WHAT IS BEING ASKED:
Look at the entries below and restate word for word the lines from the first through the one that has "ACT = mybir.ActivationFunctionType".

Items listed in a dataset

○ ○ ○ ○

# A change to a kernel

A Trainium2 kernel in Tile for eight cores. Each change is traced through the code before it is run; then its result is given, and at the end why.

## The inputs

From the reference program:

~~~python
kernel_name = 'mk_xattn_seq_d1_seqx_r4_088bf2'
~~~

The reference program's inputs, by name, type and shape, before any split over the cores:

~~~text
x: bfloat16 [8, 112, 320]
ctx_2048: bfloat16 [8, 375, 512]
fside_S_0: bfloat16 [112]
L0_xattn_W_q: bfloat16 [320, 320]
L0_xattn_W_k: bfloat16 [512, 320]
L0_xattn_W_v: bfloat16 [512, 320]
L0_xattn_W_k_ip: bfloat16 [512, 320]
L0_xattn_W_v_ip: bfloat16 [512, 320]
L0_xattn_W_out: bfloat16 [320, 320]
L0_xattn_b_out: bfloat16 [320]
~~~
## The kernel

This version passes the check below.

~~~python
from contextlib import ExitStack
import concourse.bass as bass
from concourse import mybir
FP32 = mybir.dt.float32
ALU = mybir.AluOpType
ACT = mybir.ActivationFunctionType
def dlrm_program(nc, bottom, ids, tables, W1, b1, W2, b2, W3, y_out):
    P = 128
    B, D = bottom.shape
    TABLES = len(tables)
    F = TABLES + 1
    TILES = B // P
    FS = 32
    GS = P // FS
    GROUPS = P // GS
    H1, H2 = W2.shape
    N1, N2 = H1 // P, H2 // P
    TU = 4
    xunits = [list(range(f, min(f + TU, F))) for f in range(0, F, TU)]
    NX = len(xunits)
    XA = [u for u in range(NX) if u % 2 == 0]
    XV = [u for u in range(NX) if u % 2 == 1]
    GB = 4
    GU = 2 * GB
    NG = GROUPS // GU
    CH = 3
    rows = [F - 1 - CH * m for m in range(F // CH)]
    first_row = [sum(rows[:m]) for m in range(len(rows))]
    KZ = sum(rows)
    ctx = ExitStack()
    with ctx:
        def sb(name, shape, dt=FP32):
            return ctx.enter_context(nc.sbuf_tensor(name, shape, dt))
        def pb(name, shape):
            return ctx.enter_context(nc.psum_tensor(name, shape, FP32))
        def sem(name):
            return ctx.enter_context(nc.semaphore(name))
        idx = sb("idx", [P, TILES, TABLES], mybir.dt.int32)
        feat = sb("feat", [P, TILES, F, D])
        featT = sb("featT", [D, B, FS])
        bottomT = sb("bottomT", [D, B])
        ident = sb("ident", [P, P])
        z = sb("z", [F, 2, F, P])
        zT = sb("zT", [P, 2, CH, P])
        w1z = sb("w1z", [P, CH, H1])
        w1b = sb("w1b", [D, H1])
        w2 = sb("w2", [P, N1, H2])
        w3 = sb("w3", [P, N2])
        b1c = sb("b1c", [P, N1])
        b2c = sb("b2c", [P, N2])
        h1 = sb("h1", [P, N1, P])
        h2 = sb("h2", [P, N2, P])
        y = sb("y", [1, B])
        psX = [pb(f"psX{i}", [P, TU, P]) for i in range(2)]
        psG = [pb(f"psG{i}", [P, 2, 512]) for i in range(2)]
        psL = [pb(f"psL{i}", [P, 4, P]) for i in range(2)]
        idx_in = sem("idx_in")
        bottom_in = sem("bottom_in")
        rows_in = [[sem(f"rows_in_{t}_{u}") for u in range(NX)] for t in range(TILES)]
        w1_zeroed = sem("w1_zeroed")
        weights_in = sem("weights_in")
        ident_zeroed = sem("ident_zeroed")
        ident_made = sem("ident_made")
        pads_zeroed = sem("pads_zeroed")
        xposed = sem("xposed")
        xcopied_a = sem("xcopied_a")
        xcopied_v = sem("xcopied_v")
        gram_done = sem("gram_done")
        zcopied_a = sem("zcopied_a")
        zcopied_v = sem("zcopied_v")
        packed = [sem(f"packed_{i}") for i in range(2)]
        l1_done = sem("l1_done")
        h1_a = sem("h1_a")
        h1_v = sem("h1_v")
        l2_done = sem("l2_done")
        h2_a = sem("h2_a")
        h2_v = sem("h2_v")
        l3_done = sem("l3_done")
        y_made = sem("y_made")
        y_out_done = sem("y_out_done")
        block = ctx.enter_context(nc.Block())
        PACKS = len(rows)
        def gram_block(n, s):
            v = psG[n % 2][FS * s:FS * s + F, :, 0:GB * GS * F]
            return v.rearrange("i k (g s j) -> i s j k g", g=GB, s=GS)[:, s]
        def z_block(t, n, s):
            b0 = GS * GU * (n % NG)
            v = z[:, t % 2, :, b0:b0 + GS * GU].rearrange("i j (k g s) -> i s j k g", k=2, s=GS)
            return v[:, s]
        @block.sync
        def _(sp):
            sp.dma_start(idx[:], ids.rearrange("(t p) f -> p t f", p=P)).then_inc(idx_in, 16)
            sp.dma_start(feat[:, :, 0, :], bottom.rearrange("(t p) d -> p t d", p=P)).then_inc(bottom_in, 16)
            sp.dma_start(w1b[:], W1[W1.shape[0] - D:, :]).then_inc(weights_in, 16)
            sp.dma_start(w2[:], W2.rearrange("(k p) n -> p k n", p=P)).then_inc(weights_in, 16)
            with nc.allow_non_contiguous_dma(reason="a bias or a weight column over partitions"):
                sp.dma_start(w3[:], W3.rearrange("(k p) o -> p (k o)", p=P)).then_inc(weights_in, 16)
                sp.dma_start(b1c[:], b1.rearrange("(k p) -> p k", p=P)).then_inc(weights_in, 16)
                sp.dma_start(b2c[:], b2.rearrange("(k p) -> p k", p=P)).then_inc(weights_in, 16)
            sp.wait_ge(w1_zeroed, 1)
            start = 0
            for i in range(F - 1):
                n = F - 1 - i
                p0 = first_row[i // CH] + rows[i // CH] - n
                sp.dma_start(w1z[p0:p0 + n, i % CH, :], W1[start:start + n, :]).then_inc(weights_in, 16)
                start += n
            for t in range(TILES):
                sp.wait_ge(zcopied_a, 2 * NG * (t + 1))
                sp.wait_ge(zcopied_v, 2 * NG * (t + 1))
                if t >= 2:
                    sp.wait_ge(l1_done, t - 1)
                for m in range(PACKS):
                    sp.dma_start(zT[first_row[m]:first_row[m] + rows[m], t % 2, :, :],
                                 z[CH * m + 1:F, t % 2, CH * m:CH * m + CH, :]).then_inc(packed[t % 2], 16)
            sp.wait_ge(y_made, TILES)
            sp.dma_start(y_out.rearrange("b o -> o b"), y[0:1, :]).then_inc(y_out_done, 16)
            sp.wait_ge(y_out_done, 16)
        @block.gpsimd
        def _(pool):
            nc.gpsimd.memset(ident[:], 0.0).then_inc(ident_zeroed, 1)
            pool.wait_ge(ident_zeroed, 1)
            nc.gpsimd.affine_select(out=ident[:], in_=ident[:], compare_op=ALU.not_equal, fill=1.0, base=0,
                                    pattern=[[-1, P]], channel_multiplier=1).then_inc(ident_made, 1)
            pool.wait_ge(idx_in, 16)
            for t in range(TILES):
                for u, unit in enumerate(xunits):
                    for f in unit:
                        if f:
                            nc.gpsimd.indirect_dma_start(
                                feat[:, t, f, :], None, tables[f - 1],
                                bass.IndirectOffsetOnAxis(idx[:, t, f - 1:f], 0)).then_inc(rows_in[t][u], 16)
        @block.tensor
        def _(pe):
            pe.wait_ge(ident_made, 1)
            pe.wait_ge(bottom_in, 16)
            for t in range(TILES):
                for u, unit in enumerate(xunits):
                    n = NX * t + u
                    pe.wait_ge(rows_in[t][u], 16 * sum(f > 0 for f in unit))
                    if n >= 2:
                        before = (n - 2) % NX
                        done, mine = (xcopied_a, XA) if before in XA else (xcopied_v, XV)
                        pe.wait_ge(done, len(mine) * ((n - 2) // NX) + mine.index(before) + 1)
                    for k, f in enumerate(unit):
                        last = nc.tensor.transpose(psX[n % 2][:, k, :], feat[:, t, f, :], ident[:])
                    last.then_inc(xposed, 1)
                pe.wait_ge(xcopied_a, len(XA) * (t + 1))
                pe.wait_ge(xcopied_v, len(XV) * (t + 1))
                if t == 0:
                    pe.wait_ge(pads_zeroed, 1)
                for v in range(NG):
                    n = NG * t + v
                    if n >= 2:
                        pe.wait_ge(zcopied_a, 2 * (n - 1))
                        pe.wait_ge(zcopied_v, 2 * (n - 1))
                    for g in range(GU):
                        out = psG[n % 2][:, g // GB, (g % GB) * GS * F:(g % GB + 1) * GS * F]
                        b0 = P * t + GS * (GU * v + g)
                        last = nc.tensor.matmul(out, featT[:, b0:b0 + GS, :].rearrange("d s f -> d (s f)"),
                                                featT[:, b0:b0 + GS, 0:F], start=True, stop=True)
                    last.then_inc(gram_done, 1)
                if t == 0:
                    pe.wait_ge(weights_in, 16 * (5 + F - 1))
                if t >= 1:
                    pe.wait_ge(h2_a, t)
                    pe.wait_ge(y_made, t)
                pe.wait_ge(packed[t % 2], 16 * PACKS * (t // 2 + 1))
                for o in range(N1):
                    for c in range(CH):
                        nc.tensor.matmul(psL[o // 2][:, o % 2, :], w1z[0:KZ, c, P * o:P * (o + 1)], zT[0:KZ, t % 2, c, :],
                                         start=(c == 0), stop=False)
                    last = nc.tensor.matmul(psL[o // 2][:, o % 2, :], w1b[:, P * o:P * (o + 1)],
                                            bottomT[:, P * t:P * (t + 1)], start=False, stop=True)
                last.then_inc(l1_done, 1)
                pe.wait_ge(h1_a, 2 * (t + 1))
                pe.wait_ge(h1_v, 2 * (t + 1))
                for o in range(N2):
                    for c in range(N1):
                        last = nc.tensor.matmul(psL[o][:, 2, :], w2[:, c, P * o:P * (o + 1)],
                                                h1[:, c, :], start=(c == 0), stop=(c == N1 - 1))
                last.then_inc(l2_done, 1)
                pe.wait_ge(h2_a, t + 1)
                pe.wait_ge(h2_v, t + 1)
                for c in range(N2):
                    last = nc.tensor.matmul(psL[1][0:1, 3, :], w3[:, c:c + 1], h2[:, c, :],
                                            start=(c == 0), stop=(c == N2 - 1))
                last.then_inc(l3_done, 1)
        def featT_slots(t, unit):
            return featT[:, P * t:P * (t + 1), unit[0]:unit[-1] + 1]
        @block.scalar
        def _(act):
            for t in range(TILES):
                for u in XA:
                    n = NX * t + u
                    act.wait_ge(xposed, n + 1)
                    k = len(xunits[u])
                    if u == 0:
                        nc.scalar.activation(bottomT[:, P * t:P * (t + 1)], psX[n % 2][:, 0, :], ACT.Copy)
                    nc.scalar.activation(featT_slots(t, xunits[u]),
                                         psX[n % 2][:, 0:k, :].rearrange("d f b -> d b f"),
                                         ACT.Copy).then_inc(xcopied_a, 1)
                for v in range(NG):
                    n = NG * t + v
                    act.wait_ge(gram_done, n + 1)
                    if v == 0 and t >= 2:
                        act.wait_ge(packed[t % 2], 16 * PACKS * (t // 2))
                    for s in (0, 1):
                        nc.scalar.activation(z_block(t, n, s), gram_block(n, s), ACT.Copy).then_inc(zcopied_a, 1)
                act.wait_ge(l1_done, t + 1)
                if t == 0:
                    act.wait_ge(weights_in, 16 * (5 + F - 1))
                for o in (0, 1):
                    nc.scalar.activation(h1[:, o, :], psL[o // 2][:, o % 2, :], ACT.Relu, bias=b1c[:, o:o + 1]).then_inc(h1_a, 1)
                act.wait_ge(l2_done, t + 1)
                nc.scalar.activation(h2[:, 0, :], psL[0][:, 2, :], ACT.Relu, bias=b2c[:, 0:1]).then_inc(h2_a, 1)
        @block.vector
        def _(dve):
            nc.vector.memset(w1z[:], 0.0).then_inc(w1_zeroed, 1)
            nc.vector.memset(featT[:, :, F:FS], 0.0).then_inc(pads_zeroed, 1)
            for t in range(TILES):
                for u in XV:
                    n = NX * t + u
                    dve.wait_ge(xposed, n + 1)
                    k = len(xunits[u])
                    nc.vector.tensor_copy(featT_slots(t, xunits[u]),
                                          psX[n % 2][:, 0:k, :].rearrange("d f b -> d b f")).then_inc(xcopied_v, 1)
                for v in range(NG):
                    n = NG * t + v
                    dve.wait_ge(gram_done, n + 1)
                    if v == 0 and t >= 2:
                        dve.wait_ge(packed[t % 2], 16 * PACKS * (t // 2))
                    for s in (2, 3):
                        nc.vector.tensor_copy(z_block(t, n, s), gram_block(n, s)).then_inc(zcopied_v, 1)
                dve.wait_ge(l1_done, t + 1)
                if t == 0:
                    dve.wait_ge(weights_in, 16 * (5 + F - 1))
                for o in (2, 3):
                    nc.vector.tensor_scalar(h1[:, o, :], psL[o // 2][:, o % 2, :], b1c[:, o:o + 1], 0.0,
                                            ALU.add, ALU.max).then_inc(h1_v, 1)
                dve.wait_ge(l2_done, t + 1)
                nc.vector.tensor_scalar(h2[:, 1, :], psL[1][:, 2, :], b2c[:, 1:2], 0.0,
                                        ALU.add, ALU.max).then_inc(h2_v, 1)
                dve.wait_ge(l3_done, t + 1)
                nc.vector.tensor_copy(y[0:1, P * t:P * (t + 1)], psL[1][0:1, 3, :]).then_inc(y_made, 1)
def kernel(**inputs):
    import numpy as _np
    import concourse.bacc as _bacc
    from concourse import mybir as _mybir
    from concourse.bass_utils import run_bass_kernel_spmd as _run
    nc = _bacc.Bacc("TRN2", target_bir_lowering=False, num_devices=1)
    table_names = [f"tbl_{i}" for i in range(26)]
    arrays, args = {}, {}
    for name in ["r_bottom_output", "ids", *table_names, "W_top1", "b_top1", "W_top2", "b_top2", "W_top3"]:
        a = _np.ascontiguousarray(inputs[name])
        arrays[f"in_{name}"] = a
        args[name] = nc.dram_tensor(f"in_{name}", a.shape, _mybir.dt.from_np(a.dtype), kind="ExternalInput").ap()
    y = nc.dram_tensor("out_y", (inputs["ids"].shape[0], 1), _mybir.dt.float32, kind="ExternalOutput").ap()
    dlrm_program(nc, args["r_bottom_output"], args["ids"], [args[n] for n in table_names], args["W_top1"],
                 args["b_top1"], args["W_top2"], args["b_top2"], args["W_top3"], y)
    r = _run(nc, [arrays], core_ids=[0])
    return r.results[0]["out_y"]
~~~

○ ○ ○ ○

SOLUTION TO THE PROBLEM:
# A change to a kernel

A Trainium2 kernel in Tile for eight cores. Each change is traced through the code before it is run; then its result is given, and at the end why.

## The inputs

From the reference program:

~~~python
kernel_name = 'mk_xattn_seq_d1_seqx_r4_088bf2'
~~~

The reference program's inputs, by name, type and shape, before any split over the cores:

~~~text
x: bfloat16 [8, 112, 320]
ctx_2048: bfloat16 [8, 375, 512]
fside_S_0: bfloat16 [112]
L0_xattn_W_q: bfloat16 [320, 320]
L0_xattn_W_k: bfloat16 [512, 320]
L0_xattn_W_v: bfloat16 [512, 320]
L0_xattn_W_k_ip: bfloat16 [512, 320]
L0_xattn_W_v_ip: bfloat16 [512, 320]
L0_xattn_W_out: bfloat16 [320, 320]
L0_xattn_b_out: bfloat16 [320]
~~~
## The kernel

This version passes the check below.

~~~python
from contextlib import ExitStack
import concourse.bass as bass
from concourse import mybir
FP32 = mybir.dt.float32
ALU = mybir.AluOpType
ACT = mybir.ActivationFunctionType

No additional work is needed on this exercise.